Stimulation of neutrophilic inflammation in the lungs of mice by O-MWCNT (A), P-MWCNT (B), or F-MWCNT (C) evaluated in four labs (ML1, ML2, ML3, ML4). Values shown are the mean ± SE percentage of neutro­phils in BALF 1 day after exposure to DM only (control) or MWCNTs at 40 µg/50 µL. (A) Significant increase induced by O-MWCNT in all four labs. (B) Significant increase induced by P-MWCNT in two labs. (C) Significant increase induced by F-MWCNT in three labs, F-MWCNT albeit to a lesser extent than that induced by O-MWCNT. *p < 0.05, **p < 0.01, and ^#p < 0.001 compared with controls.

Figure 4

Results of lung histopathology (A), BAL cytospins (B), and immunohistochemistry (C) for mice exposed to DM only (control) or O-MWCNTs (40 μg/50 μL). Abbreviations: a, alveolus; AD, alveolar ducts; BV, blood vessel; TB, terminal bronchioles. (A) Histopathology showing lung inflammatory response to O-MWCNTs. Centriacinar bronchiolitis/alveolitis (dashed arrows) was induced by O-MWCNTs in three of four labs (ML1, ML2, ML3); one lab (ML4) found some deposition of O-MWCNTs in alveolar ducts with marginal inflammation.

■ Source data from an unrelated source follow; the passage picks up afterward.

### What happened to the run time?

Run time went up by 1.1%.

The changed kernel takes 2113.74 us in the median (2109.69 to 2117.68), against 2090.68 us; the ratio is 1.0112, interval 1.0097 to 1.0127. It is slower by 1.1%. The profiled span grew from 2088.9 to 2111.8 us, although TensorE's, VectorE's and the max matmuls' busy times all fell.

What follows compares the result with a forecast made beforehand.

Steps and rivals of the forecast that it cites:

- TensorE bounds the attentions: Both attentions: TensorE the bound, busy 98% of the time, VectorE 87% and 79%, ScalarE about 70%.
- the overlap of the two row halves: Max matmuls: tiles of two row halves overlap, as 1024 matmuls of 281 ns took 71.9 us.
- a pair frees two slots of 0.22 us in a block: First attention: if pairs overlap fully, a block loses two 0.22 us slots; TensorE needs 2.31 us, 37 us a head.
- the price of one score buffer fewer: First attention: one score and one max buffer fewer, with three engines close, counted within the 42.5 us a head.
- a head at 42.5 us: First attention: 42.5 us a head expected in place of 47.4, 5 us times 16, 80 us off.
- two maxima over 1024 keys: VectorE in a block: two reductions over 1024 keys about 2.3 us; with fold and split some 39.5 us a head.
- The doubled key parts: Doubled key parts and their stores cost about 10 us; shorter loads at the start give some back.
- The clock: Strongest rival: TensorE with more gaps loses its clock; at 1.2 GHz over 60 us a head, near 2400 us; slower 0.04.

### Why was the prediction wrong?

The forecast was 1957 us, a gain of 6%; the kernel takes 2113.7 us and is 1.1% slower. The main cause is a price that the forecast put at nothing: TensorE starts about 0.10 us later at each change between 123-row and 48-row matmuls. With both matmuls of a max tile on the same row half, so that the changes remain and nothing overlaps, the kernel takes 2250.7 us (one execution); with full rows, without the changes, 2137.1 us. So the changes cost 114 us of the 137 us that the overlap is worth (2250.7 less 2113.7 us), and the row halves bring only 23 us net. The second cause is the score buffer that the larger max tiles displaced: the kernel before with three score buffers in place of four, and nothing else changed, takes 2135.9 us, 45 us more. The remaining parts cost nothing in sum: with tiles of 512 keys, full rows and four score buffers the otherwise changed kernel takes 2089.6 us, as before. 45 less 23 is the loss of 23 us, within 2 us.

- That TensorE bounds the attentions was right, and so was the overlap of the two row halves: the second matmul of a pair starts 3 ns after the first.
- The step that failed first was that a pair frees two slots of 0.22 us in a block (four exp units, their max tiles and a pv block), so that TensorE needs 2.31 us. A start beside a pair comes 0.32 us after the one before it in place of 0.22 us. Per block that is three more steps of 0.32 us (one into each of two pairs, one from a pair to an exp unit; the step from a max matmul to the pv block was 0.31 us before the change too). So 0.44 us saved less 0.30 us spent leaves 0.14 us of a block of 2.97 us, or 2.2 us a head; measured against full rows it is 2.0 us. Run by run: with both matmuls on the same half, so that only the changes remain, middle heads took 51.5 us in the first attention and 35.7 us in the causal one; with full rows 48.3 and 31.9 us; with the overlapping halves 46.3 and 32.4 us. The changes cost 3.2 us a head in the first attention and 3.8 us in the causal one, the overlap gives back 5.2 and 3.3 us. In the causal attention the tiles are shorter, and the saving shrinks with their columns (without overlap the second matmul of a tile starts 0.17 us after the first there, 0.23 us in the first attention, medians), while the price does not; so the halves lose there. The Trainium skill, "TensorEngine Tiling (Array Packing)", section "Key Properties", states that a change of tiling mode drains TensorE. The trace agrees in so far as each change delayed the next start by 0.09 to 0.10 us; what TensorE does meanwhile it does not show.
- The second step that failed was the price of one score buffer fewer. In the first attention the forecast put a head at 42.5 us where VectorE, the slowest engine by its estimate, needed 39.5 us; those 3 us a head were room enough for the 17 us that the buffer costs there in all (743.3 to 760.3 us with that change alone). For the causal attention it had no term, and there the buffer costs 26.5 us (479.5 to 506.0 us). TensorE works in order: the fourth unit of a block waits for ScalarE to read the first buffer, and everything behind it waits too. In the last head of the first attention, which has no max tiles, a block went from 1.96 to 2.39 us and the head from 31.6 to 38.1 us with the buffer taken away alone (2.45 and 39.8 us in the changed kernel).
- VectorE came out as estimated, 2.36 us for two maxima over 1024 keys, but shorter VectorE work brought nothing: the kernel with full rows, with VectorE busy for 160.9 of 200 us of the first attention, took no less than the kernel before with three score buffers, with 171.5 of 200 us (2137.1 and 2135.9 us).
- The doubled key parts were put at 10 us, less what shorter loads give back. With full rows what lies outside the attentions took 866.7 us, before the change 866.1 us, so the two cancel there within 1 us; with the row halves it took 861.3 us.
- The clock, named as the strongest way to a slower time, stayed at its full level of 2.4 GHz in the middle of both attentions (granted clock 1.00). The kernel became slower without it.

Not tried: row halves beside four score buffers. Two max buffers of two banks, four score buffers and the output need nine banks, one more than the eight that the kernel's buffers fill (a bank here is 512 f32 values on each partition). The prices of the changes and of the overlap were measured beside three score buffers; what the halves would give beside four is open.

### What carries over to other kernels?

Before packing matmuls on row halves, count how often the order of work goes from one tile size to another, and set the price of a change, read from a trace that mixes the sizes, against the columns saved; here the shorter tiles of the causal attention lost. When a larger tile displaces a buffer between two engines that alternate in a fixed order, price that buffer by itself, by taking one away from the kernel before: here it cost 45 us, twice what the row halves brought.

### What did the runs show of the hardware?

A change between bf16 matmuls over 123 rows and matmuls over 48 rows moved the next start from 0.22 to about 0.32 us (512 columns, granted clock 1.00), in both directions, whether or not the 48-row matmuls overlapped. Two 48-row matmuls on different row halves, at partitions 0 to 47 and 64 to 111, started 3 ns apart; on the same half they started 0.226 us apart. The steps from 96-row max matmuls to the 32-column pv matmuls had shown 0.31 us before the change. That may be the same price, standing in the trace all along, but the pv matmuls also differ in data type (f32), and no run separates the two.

Solid arrows indicate macrophages containing O-MWCNT. (B) BAL cytospin images of cells from the lungs of mice exposed to DM (control) or O-MWCNTs; > 95% of macrophages from O-MWCNT–exposed animals were enlarged, activated alveolar macro­phages with numerous MWCNT inclusions (solid arrows) and neutrophils that do not contain MWCNTs (dashed arrows). The images are from a single lab (ML3) but are typical of responses from ML1 and ML2. (C) Immunohistochemistry using a monoclonal rat anti-mouse neutrophil (allotypic marker clone 7/4) antibody showing the location of neutro­phils (dashed arrows) near terminal bronchioles and in relation to macrophages containing O-MWCNT (solid arrows). Representative images are from ML3.

Figure 5

Stimulation of neutrophilic inflammation in the lungs of rats by TiO₂‑P25 (A), TiO₂-A (B), or TiO₂‑NB (C) evaluated in three labs (RL1, RL2, and RL3). Values are the mean ± SE percentage of neutro­phils in BALF 1 day after exposure to DM only (control) or TiO₂ ENMs (20, 70, or 200 µg/250 µL). *p < 0.05 compared with controls.

Figure 6

Stimulation of neutrophilic inflammation in the lungs of rats by O-MWCNT (A), P-MWCNT (B), or F-MWCNT (C) evaluated in three labs (RL1, RL2, and RL3). Values are the mean ± SE percentage of neutro­phils in BALF of rats 1 day after treatment with DM only (control) or MWCNTs (10, 50, or 200 µg/250 µL). *p < 0.05 compared with controls.